*** Opening Extracted material ***
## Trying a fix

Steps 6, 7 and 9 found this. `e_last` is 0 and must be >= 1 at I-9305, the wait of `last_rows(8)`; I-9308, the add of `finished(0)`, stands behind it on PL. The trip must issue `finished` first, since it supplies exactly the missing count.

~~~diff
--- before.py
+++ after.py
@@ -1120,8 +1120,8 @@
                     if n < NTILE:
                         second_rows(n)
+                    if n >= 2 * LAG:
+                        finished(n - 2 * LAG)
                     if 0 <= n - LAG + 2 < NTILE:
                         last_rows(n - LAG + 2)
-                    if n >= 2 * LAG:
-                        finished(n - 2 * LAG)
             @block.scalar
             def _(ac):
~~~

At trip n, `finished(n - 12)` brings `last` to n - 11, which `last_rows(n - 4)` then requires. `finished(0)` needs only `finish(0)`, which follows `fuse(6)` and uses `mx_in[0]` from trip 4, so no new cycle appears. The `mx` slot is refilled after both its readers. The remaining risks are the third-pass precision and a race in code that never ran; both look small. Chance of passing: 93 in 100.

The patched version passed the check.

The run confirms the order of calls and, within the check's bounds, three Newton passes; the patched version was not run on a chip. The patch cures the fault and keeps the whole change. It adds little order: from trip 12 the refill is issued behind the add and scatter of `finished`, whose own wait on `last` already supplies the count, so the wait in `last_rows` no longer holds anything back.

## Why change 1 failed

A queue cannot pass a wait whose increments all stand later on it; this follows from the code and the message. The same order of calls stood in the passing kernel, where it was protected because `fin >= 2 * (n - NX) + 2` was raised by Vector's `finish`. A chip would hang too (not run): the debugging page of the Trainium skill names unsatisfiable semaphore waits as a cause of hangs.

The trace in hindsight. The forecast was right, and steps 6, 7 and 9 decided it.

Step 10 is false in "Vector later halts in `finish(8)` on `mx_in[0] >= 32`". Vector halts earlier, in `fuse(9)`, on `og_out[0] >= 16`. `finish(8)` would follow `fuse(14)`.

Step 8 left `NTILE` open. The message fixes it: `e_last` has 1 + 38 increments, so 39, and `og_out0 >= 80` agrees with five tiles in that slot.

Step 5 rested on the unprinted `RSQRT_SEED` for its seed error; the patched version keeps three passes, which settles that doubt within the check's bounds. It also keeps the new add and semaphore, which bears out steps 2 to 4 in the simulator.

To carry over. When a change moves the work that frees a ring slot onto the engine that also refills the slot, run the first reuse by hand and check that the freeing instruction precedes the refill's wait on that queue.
*** Closing Extracted material ***
Which lines of the listing contain the string "three"? Copy every one of them.

### Exercise response
The run confirms the order of calls and, within the check's bounds, three Newton passes; the patched version was not run on a chip. The patch cures the fault and keeps the whole change. It adds little order: from trip 12 the refill is issued behind the add and scatter of `finished`, whose own wait on `last` already supplies the count, so the wait in `last_rows` no longer holds anything back.
Step 5 rested on the unprinted `RSQRT_SEED` for its seed error; the patched version keeps three passes, which settles that doubt within the check's bounds. It also keeps the new add and semaphore, which bears out steps 2 to 4 in the simulator.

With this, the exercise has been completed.